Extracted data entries
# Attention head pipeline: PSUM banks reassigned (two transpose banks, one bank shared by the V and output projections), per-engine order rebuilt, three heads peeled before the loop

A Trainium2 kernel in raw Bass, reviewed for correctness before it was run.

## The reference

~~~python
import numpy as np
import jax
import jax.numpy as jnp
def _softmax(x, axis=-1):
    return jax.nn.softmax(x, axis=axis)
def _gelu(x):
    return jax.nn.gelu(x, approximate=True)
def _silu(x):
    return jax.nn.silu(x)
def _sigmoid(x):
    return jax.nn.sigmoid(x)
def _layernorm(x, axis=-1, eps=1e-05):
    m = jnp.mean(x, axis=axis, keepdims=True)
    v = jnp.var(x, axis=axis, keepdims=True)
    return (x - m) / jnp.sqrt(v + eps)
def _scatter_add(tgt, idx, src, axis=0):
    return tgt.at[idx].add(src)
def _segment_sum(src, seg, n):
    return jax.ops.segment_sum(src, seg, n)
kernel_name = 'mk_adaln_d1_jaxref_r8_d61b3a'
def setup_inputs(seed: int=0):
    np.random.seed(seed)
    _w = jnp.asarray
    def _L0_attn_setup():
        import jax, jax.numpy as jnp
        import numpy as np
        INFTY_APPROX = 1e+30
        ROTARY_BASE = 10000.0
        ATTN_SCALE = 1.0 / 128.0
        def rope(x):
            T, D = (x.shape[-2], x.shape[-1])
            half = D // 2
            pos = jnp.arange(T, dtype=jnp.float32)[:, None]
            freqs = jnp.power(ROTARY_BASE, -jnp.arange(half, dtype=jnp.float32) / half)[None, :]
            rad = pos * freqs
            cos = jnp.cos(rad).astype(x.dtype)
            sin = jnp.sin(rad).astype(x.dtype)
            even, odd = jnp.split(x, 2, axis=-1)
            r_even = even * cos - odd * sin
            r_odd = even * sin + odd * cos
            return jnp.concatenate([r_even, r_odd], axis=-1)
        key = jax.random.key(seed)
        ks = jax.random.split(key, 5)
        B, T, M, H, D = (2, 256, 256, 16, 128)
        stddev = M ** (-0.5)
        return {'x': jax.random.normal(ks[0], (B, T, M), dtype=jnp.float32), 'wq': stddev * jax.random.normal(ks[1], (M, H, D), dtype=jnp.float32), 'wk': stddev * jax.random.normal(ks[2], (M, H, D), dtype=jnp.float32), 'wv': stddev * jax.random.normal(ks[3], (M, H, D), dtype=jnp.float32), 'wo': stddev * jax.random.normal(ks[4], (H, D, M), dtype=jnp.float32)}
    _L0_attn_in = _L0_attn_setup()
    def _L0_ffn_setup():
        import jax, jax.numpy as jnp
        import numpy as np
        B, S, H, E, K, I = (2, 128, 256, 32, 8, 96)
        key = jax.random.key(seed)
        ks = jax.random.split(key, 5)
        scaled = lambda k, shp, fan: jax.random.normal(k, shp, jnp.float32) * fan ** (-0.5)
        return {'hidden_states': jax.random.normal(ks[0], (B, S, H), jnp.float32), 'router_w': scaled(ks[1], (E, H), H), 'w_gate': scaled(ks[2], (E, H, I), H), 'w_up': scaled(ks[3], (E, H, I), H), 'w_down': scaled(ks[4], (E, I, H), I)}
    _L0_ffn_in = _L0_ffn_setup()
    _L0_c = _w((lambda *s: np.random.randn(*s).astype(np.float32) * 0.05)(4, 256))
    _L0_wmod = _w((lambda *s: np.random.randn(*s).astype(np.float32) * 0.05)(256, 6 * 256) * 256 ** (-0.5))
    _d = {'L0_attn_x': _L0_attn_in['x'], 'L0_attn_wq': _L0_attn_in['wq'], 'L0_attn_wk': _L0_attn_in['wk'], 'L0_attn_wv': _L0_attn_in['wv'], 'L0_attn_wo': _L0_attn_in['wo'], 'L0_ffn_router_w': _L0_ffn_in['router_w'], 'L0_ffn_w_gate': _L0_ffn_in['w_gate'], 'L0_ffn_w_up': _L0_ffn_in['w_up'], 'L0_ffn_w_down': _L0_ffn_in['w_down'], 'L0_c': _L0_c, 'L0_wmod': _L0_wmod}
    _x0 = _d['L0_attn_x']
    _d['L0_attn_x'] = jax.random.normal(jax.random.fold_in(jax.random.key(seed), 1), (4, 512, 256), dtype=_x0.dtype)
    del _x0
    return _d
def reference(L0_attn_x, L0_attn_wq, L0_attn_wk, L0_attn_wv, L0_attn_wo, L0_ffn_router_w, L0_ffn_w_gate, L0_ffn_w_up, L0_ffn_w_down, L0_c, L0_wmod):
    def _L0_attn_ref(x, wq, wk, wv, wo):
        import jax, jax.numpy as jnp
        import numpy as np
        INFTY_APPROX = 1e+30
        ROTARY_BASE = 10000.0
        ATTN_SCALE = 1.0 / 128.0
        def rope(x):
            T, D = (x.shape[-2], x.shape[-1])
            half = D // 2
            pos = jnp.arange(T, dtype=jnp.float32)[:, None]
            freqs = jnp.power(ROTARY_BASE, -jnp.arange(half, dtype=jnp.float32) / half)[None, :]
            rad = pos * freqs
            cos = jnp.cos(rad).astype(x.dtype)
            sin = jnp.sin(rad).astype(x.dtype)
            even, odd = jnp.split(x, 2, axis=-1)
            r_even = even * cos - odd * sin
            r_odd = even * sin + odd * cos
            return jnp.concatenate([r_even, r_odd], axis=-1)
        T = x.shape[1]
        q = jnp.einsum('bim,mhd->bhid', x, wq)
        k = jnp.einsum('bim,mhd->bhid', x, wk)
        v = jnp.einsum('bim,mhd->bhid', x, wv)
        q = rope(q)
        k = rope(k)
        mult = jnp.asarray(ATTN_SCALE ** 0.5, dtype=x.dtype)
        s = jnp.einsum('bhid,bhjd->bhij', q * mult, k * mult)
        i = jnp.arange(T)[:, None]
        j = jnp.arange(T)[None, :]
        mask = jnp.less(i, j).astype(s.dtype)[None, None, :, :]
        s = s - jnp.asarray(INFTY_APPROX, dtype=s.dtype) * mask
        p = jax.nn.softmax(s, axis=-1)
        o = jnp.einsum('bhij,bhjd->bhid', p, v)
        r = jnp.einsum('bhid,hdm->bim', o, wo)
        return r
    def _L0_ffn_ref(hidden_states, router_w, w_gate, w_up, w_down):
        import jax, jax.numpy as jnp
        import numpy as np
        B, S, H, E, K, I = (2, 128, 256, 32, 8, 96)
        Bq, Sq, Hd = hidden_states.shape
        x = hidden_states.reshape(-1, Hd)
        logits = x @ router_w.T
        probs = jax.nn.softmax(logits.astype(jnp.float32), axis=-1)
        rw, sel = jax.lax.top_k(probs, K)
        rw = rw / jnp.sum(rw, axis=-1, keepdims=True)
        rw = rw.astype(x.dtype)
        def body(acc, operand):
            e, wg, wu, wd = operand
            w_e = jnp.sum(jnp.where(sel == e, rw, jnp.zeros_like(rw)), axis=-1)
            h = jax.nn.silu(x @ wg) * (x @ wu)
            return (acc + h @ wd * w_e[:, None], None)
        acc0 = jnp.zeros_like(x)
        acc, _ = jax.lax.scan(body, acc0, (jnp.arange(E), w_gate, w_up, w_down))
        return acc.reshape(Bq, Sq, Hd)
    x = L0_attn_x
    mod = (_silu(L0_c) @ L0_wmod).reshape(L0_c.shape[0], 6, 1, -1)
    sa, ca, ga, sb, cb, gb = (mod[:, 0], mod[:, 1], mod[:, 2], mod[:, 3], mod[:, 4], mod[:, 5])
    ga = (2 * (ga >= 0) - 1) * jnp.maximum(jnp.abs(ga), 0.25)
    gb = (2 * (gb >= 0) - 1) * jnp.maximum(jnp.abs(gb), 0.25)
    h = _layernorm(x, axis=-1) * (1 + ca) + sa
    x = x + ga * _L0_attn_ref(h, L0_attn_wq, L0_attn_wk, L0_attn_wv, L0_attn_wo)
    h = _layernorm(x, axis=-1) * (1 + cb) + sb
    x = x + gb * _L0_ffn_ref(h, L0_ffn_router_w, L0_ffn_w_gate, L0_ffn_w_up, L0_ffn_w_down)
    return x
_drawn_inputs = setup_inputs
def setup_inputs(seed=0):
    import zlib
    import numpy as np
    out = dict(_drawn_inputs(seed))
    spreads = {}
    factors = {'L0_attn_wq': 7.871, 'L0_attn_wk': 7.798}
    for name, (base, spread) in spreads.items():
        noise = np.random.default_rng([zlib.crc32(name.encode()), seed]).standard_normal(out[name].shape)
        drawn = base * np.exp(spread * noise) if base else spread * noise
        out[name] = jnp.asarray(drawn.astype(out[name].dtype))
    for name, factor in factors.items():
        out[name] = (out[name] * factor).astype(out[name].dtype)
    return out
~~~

PROBLEM STATEMENT:
Given the records above, restate word for word only the lines starting at the one with "r = jnp.einsum('bhid,hdm->bim', o, wo)" and ending at the one with "rw = rw / jnp.sum(rw, axis=-1, keepdims=True)".

RESULT OF THE TASK:
        r = jnp.einsum('bhid,hdm->bim', o, wo)
        return r
    def _L0_ffn_ref(hidden_states, router_w, w_gate, w_up, w_down):
        import jax, jax.numpy as jnp
        import numpy as np
        B, S, H, E, K, I = (2, 128, 256, 32, 8, 96)
        Bq, Sq, Hd = hidden_states.shape
        x = hidden_states.reshape(-1, Hd)
        logits = x @ router_w.T
        probs = jax.nn.softmax(logits.astype(jnp.float32), axis=-1)
        rw, sel = jax.lax.top_k(probs, K)
        rw = rw / jnp.sum(rw, axis=-1, keepdims=True)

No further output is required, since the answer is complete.